当日、一人勝ちする自信がわいてきたのだ。
*****
フローラにアルは訊ねた。
どの果物が好きですか?と。
「ええと、林檎と、木苺と、ブドウですか?サイズが違いますけれど・・・後は、これは・・・・・なんでしょうか?」
「芋です」
「芋?芋というと、あの土に埋まっているものですか?」
「左様です」
紫色をした芋を見て、へえと表情を明るくして不思議そうにしているフローラ。
そんな彼女に一つ蜜芋と言いますといって、揚げた芋――サツマイモに、砂糖をくぐらせたものを食べさせてみた。
「美味しいですわ!なんですのこれ?蜜芋?これ、もしかして例の祭典で出すのですか?」
「左様です。ですからフローラさ、――フローラの好きな物を出したいと思って」
フローラには様付で読んで欲しくないと言われているため、そうしているが、よくよく考えるとこれもまたおかしい。
フローラはアルを様付で呼ぶのだ。
なのにおかしいではないかと思う。
話しを戻そう。
葡萄と苺と林檎、他には剥いたライチ、乾燥させたキウイなども用意した。
これに棒を差し込んで、一本の棒に果物がついた状態で溶かした砂糖をくぐらせるのだ。
後は簡単だ、乾燥をさせれば食べられる、林檎飴に苺飴、葡萄飴にライチ飴などだ。
どうだろう、これは美味しいかなとすれば、ドライフルーツのモノは甘ったるすぎて食べられないと言う。

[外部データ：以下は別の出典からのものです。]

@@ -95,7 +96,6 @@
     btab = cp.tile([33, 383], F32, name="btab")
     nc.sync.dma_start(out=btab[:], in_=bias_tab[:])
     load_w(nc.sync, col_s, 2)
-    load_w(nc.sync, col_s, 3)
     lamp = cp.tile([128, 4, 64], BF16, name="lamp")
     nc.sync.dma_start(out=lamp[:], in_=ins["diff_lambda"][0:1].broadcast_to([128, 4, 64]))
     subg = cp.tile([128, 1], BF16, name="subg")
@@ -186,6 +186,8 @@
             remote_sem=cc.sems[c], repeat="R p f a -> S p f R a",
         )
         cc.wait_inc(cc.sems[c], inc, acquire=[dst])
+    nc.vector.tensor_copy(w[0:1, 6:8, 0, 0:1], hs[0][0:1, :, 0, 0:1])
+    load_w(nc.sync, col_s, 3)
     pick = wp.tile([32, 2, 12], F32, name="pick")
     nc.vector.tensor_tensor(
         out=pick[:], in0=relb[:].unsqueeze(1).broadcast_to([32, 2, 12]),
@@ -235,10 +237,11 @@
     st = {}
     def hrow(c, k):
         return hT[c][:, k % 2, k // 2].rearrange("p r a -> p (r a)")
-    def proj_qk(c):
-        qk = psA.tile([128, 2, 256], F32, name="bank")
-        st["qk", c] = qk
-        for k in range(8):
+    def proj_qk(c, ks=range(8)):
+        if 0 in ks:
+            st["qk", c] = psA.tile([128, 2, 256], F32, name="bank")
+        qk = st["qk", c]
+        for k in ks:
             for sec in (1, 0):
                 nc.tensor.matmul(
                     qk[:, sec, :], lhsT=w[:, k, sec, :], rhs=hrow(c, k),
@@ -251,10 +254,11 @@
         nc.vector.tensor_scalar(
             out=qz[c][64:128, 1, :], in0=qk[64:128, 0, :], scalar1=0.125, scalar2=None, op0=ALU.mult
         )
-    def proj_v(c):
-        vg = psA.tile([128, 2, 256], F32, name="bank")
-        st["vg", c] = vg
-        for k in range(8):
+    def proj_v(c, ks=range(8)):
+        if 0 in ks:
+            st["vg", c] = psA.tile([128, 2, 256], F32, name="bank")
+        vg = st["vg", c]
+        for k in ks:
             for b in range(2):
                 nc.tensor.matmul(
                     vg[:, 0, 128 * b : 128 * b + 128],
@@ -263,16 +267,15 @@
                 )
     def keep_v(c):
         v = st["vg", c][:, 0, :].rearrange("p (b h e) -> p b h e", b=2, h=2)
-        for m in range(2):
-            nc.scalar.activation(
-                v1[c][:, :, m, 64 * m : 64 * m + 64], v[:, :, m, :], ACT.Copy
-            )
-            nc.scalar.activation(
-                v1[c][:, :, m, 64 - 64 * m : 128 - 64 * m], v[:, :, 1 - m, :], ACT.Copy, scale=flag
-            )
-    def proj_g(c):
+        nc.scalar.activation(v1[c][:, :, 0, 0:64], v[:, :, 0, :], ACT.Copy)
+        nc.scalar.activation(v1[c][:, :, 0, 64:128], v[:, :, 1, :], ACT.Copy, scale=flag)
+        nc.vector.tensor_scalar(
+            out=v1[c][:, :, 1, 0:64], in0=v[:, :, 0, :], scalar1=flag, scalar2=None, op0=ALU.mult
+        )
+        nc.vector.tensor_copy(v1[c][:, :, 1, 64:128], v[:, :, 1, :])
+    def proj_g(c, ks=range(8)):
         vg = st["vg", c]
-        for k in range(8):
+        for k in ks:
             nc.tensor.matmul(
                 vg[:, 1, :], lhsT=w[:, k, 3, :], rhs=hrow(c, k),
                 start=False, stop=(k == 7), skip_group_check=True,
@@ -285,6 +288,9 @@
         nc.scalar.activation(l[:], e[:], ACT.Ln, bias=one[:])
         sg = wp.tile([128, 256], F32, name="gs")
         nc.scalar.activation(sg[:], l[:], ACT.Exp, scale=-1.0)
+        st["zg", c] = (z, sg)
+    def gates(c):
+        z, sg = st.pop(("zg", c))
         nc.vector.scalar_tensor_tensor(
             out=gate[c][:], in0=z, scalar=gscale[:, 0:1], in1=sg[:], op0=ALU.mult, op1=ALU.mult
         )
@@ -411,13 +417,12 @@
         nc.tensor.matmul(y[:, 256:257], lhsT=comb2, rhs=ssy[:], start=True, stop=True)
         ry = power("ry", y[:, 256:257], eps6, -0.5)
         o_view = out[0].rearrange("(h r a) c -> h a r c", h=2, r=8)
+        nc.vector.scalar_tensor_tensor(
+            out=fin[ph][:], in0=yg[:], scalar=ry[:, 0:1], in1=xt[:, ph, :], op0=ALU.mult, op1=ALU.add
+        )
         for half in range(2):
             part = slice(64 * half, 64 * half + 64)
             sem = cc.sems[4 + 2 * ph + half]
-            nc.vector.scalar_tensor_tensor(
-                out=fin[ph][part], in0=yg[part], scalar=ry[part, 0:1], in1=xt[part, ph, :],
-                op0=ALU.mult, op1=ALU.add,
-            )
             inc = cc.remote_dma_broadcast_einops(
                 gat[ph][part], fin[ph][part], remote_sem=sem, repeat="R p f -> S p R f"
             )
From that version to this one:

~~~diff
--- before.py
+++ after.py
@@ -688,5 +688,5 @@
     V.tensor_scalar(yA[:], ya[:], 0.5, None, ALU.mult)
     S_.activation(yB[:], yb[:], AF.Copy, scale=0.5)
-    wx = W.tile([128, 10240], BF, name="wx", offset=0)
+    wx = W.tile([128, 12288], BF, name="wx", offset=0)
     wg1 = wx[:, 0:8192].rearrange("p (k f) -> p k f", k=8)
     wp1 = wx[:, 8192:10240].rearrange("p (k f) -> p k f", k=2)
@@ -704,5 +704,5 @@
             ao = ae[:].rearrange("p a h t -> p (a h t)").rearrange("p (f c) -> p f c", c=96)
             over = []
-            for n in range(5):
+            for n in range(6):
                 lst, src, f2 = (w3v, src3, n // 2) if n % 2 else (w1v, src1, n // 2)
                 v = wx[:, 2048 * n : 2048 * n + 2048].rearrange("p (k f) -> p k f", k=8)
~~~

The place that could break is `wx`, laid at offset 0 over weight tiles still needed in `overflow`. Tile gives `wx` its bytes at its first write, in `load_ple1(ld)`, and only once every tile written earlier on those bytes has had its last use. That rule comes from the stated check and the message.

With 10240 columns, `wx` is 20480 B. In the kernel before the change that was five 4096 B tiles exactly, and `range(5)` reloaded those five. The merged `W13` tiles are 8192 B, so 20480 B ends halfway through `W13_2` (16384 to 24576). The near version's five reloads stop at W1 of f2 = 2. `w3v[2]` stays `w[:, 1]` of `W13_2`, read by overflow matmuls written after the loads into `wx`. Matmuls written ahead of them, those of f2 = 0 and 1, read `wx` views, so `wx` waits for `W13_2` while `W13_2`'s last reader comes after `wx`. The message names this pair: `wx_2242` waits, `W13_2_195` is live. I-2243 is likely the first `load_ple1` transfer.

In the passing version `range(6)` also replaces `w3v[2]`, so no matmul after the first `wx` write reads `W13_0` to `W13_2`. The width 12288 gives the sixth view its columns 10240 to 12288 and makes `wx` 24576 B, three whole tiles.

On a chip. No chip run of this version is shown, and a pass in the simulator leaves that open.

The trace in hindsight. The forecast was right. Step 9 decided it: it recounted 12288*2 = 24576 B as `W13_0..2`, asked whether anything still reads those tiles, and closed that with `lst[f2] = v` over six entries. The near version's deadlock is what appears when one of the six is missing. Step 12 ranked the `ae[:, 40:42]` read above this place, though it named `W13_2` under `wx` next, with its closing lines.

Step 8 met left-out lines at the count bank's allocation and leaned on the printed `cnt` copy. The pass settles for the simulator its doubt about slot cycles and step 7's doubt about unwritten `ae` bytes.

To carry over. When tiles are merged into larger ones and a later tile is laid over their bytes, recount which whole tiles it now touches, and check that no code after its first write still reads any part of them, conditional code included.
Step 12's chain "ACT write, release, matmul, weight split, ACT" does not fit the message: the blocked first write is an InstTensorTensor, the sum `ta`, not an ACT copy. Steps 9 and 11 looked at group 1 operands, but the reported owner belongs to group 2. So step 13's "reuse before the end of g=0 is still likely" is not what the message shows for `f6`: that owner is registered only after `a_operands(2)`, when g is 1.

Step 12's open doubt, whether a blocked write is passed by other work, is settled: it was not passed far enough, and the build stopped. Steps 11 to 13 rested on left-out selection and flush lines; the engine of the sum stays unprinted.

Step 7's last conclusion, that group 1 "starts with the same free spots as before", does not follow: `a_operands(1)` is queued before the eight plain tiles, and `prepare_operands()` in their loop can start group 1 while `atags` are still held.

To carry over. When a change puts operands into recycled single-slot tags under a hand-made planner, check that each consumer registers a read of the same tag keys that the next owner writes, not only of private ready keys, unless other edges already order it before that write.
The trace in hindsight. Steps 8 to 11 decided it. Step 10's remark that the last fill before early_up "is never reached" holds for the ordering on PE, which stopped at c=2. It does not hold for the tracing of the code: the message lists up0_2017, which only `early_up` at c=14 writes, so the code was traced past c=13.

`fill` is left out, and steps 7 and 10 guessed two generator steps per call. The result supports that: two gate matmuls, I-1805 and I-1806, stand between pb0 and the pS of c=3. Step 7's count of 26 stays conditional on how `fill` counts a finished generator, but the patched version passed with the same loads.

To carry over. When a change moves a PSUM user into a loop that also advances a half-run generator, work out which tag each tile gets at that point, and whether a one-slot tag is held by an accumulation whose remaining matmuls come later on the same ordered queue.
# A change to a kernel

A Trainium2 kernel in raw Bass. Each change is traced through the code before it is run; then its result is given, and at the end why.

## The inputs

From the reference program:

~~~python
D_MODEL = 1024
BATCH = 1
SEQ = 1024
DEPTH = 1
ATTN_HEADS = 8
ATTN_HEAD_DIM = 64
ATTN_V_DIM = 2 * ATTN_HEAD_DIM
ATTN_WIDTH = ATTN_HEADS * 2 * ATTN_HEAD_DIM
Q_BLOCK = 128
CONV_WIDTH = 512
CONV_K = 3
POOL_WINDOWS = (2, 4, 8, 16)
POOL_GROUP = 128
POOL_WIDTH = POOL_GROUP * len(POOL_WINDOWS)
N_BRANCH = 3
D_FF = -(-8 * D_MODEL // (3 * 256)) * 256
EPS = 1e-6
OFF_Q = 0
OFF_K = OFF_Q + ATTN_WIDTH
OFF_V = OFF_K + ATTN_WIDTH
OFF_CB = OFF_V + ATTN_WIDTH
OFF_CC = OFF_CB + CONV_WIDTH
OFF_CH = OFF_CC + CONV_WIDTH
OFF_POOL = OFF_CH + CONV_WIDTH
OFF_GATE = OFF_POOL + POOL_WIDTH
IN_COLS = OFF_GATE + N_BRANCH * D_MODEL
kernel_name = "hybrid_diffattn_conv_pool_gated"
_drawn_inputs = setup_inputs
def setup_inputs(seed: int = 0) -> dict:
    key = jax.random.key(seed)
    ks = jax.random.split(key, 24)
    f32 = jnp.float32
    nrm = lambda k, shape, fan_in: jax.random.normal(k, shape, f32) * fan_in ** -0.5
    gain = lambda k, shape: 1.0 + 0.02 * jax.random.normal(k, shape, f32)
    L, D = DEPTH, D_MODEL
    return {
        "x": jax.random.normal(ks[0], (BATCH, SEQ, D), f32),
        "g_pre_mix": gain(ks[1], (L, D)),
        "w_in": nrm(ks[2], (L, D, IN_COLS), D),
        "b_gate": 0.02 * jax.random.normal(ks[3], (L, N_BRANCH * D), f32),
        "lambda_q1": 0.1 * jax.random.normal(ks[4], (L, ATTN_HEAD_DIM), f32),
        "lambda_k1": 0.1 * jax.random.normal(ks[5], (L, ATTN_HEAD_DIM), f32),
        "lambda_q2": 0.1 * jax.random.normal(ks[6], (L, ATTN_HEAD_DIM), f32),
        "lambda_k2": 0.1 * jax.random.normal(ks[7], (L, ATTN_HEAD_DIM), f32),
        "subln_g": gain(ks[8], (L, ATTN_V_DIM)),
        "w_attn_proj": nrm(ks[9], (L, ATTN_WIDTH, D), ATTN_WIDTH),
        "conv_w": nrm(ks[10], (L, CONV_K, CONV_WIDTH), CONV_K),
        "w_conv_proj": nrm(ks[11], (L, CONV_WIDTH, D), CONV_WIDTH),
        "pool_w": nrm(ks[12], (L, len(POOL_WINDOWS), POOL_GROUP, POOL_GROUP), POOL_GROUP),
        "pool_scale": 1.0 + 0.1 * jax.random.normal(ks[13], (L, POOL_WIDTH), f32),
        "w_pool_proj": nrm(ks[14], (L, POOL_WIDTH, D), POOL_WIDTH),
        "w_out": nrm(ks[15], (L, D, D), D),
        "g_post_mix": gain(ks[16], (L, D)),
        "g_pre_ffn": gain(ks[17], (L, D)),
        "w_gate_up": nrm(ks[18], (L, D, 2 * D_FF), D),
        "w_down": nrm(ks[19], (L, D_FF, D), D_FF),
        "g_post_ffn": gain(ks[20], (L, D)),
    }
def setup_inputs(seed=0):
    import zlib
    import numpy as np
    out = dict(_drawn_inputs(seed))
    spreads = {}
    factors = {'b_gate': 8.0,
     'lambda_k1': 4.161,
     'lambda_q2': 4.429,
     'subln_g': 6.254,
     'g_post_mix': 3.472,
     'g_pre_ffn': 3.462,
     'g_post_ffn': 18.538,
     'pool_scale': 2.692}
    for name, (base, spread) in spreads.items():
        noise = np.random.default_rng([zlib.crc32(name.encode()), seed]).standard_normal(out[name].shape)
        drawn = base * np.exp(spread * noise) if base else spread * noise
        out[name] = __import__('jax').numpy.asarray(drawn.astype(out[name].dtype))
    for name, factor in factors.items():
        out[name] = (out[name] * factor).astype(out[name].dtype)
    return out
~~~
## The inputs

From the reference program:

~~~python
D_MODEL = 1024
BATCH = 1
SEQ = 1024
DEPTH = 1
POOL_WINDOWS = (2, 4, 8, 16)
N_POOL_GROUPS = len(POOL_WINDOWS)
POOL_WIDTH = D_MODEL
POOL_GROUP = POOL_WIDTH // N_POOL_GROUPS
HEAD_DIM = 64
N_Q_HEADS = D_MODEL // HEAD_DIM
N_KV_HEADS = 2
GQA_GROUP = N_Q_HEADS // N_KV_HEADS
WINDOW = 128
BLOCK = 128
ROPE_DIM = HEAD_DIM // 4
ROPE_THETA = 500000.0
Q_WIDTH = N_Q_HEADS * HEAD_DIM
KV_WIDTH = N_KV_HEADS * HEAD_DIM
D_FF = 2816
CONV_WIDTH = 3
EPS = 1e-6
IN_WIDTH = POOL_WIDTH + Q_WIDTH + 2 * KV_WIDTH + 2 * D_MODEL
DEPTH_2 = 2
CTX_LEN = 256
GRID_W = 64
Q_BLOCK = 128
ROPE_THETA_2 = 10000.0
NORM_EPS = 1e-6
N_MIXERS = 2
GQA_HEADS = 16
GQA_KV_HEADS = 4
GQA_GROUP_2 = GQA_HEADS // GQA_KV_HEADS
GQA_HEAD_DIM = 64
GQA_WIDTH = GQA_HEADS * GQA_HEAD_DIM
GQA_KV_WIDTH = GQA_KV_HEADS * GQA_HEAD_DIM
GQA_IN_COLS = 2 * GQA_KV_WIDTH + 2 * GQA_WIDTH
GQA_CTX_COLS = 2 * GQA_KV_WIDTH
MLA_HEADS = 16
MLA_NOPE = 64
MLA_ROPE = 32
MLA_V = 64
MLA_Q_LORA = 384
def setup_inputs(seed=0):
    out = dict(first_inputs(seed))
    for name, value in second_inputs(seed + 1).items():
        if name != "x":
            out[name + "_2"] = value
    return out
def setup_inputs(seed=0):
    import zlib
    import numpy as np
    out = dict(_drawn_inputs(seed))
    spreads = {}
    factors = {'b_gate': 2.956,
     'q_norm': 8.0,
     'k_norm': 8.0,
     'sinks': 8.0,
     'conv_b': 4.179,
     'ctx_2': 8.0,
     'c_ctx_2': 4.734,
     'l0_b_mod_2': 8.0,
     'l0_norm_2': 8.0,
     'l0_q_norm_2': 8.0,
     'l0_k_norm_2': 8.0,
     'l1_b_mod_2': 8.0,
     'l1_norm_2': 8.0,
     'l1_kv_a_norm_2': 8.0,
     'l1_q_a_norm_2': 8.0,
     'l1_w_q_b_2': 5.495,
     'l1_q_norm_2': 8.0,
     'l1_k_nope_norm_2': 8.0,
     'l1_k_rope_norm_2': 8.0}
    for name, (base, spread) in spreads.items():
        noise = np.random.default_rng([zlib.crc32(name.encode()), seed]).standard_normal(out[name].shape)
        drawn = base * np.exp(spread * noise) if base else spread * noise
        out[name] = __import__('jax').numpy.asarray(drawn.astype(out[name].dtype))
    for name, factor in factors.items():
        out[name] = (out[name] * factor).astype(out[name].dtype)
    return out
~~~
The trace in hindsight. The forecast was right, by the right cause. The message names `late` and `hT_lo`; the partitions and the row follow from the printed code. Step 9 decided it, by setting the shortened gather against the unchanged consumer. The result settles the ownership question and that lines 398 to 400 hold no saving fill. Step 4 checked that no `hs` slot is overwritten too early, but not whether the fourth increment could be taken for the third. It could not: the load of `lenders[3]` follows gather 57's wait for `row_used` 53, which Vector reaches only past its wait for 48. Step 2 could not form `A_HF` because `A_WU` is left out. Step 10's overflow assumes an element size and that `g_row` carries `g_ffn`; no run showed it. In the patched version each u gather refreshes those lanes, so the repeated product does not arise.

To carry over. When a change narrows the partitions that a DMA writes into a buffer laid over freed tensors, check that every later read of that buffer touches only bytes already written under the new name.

であれば、他の新鮮な果物であれば行けるかと思えば、ライチは独特の風味が甘みが強いものもあり、少し癖が強いし、直ぐに飴が脱げてしまうと言うのだ。
だから林檎、苺、葡萄で作ることにした。
成程、今まで地球の露店でやっていた物だけOKなのは、矢張り理由があり、それも露店の人達の研究の結果なのだなと思い断念したのだった。
「ねえ、お父様にこれ、食べさせてもいいかしら?」
「駄目、フローラ。当日アッと驚かせるんだから。駄目だよ」
「じゃあ一つ幾らで売るの?果物もついているのだから高いわよね」
「一つ銅貨4枚かな。高くてそれかな?でも美味しいからね、売れるといいな?」
「苺は銅貨3枚ね。林檎は大きいから銅貨4枚かな。ふふふ、面白いわね」
その後フローラの部屋で味見を終えたらアルは公爵と伯爵に食べさせたいと言われたことなどすっかり忘れてしまっていた。
これがのちに大騒動に発展することなど、この時のアルには思いもよらなかったのだった。